Exercises in Assessment for
World History Classrooms
Patrick Manning
University of Pittsburgh
April 23, 2011
PRIMARY DOCUMENTS
About 10 minutes of work.
Select one of the two documents provided, read
it, and write responses to these points:
1. List historical events and processes (with
approximate dates) that are referred to in the
document.
2. Identify world historical arguments (or
interpretations) that are presented.
PRIMARY DOCUMENTS – 2.
Up to 5 minutes, on your own:
Self-assessment: How did you do in interpreting
the document?
(Write comments that you will keep to yourself)
PRIMARY DOCUMENTS – 3.
Discussion (10 minutes):
What criteria do you use to assess worldhistorical interpretation of a primary document?
ESSAYS (COLLEGE-LEVEL)
MATERIALS:
1. Rubric announced to students for Midterm
exam in World History course at Pitt, 2011.

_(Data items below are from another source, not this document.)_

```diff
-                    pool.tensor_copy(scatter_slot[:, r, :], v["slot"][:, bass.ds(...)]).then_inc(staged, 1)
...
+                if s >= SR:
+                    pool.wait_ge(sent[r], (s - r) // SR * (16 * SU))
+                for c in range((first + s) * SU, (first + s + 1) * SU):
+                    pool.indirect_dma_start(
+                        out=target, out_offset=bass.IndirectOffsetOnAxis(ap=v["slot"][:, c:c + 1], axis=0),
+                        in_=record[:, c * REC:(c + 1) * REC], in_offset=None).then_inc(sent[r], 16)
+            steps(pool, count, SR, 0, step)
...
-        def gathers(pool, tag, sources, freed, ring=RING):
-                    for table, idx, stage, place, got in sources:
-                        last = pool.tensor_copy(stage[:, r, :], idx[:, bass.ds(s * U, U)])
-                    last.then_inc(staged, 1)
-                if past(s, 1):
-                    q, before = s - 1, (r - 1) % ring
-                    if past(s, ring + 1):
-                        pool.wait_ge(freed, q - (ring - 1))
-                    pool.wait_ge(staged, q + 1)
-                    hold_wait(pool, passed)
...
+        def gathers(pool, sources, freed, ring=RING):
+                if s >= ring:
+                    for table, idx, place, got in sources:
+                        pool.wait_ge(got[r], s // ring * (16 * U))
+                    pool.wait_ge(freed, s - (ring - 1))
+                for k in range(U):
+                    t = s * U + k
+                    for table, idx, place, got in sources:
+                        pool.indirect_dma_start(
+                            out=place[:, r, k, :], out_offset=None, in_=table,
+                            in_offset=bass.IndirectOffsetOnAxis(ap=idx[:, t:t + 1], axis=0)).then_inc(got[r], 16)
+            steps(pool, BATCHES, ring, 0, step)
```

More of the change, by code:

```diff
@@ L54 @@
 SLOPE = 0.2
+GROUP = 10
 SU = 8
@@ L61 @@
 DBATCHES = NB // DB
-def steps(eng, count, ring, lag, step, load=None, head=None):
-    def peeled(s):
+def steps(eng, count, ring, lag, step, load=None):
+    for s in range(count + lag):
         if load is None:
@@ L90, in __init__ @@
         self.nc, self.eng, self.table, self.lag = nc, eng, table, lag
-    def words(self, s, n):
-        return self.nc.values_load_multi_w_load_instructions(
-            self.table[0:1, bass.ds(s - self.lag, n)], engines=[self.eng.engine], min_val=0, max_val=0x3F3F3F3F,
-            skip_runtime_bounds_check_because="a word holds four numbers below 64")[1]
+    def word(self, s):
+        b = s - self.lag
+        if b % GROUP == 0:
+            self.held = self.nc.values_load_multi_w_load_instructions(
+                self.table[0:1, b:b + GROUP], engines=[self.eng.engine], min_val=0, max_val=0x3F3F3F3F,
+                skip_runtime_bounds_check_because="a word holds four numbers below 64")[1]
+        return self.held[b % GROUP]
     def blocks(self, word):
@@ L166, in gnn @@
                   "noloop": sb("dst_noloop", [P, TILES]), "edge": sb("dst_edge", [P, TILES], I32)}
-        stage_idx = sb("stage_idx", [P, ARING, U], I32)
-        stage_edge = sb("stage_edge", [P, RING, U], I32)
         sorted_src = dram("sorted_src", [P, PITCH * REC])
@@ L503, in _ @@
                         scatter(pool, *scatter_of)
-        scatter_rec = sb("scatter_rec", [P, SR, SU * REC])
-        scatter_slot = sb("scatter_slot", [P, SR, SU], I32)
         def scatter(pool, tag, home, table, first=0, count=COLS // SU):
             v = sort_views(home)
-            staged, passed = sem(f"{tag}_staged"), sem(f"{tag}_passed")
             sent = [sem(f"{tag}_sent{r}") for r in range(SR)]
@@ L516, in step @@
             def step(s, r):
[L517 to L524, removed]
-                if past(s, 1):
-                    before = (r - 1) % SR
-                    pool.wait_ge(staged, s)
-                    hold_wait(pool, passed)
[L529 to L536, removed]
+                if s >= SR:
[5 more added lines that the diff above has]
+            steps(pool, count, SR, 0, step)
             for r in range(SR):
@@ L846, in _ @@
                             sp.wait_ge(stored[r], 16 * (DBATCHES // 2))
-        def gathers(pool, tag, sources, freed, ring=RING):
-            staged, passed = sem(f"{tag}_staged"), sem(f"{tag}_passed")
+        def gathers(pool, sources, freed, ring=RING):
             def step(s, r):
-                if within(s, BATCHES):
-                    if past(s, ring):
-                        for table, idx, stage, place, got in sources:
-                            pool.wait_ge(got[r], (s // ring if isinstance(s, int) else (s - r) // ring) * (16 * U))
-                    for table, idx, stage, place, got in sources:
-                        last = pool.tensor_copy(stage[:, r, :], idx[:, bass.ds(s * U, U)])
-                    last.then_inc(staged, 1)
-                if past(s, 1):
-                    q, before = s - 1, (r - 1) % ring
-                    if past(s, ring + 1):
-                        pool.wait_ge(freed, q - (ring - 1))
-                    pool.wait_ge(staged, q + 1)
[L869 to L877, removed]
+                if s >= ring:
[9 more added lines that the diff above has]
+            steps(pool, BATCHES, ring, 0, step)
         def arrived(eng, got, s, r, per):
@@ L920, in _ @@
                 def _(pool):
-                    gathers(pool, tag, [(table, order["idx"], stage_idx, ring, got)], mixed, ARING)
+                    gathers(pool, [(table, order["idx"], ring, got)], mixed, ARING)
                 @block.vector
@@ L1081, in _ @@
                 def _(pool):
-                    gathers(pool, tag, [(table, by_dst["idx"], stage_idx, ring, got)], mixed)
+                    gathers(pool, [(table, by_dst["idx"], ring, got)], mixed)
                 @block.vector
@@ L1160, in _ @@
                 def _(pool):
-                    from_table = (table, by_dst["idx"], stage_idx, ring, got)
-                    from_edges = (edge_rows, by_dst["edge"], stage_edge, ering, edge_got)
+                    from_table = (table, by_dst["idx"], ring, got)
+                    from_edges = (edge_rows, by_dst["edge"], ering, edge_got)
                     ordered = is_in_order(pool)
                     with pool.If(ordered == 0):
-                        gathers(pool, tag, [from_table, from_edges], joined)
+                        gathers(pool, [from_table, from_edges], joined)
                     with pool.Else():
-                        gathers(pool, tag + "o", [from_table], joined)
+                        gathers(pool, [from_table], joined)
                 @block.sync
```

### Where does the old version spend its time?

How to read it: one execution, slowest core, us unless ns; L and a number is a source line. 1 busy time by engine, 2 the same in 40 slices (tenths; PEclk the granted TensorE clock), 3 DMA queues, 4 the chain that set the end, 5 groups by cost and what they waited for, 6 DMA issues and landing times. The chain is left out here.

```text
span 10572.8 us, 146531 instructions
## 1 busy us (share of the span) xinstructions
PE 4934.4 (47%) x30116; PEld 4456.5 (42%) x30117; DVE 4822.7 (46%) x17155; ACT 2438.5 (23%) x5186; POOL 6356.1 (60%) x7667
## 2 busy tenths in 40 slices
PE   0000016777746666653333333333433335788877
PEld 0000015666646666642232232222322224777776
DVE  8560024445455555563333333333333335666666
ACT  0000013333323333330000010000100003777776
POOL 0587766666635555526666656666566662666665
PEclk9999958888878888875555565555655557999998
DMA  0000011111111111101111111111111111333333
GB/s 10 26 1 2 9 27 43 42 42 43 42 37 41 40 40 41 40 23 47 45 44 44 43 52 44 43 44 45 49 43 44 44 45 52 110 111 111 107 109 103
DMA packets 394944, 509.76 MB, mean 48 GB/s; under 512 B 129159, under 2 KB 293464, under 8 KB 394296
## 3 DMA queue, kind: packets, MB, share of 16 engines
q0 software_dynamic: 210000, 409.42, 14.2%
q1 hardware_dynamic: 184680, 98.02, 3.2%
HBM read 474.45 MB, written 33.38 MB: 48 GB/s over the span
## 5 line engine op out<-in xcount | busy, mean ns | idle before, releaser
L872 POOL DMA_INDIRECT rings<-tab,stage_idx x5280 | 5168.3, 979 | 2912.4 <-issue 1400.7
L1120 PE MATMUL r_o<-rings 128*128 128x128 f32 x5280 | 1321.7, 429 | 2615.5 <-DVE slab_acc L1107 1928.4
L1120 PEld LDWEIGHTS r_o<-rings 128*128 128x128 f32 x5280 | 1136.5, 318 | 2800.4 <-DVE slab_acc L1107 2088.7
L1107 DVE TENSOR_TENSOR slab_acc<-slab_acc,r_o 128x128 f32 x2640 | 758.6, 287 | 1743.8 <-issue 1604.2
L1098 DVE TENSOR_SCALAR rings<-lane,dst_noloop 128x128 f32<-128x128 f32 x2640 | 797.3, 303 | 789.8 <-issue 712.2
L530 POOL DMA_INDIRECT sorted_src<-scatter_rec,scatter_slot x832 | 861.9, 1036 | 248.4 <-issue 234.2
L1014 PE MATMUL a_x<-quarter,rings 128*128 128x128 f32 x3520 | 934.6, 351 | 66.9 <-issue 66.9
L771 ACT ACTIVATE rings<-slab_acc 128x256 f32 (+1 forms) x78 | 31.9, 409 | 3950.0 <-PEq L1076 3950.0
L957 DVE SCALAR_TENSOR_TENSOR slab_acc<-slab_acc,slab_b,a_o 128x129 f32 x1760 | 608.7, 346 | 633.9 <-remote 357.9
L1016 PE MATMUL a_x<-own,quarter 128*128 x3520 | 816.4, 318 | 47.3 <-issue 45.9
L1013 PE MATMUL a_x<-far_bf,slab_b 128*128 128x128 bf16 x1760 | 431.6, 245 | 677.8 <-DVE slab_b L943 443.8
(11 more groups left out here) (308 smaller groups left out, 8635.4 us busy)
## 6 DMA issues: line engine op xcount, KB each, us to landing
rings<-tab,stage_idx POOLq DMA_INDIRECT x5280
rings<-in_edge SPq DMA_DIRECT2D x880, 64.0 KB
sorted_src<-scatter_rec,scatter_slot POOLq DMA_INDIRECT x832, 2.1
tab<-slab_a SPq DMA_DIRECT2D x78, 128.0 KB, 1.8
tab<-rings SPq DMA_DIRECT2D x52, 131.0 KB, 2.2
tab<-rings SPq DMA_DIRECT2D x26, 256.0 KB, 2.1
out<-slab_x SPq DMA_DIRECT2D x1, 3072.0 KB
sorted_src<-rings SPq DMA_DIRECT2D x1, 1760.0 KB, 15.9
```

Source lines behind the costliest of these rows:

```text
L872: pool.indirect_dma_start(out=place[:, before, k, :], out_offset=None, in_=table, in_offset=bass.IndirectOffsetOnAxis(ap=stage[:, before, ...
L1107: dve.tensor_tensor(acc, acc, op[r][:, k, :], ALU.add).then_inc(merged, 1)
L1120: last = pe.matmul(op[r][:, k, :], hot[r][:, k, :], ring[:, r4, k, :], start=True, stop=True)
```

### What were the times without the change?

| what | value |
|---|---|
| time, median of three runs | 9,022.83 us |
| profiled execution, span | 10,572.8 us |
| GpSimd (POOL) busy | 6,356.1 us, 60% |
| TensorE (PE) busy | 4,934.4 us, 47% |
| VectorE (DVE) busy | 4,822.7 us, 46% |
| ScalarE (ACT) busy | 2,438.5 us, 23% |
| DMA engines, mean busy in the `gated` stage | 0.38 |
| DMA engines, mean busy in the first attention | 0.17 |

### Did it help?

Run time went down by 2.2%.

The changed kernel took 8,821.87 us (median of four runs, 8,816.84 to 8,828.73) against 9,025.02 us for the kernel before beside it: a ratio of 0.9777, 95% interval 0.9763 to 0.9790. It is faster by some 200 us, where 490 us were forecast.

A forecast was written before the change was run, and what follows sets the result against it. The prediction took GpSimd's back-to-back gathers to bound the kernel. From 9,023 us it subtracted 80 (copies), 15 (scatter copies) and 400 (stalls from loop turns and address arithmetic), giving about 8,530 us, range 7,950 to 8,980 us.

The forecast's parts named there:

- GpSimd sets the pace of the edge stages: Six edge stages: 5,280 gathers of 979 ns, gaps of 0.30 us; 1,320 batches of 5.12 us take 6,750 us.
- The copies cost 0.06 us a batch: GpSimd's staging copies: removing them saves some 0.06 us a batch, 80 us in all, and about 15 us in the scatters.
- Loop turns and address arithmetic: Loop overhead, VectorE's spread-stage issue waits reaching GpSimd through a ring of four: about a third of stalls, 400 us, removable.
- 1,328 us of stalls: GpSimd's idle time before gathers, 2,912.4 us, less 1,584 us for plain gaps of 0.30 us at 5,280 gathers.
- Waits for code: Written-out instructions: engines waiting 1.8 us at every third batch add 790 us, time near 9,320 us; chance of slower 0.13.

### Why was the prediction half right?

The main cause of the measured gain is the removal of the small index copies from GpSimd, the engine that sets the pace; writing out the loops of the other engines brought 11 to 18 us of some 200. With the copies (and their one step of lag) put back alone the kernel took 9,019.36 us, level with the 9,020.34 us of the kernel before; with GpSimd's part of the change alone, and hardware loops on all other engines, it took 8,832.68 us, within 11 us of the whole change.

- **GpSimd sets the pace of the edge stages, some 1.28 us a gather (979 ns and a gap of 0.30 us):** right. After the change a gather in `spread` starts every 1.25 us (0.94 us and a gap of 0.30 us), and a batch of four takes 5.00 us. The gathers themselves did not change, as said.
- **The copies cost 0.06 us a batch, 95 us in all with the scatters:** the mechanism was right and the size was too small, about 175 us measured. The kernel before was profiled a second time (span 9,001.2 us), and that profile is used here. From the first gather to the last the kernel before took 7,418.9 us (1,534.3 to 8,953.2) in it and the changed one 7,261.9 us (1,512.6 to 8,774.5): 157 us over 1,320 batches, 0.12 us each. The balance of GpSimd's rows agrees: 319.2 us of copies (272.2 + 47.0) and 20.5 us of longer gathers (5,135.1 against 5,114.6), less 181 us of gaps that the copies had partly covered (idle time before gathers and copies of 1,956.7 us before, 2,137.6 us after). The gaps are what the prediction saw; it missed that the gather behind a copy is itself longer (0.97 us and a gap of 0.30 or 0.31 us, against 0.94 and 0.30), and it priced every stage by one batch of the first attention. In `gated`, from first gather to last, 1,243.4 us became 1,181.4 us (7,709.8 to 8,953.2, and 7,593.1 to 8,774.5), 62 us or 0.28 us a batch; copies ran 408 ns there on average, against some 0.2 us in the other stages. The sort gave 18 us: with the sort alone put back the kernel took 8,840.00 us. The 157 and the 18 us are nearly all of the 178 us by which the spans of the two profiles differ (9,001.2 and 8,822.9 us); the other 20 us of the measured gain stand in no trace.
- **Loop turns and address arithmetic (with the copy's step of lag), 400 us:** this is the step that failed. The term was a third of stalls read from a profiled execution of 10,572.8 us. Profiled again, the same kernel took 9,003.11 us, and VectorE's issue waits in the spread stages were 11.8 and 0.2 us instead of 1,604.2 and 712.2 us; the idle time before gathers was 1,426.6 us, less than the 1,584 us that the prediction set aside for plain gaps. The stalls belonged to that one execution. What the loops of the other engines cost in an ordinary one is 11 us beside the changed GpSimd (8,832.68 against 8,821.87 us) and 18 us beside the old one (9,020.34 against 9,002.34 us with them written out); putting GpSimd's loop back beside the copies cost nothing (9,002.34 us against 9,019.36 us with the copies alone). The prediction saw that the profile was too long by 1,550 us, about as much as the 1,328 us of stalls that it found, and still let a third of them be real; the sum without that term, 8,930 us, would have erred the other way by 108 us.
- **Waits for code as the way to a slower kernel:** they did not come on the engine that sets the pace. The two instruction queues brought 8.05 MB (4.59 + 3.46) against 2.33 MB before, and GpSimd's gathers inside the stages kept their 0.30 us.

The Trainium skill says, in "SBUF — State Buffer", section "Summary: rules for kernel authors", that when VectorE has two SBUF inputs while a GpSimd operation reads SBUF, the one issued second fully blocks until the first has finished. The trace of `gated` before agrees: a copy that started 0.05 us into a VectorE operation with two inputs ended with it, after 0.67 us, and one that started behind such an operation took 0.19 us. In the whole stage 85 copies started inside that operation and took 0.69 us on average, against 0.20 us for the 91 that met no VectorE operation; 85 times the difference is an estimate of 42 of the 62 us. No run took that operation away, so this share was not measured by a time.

2. Essay topic given to students in introductory
World History course at Pitt, 2011. Basically,
“put a recent event in world-historical
context.”
3. Essays written by students in response to the
topic above.
ESSAYS – 2.
ASSESSMENT (up to 30 minutes):
1. Read the two student essays distributed to
you.
2. Create a rubric for evaluating the essays: it
should emphasize both general historical
skills and world-historical interpretation
3. Choose one essay and evaluate it according
to the rubric.
ESSAYS – 3.
DISCUSSION (up to 30 minutes):
1. Discuss the rubrics you have created.
2. Discuss the strengths and weaknesses of the
student essays.
3. Discuss “world-historical thinking”:
• How do you identify it?
• How do you encourage it?
• What difference does it make?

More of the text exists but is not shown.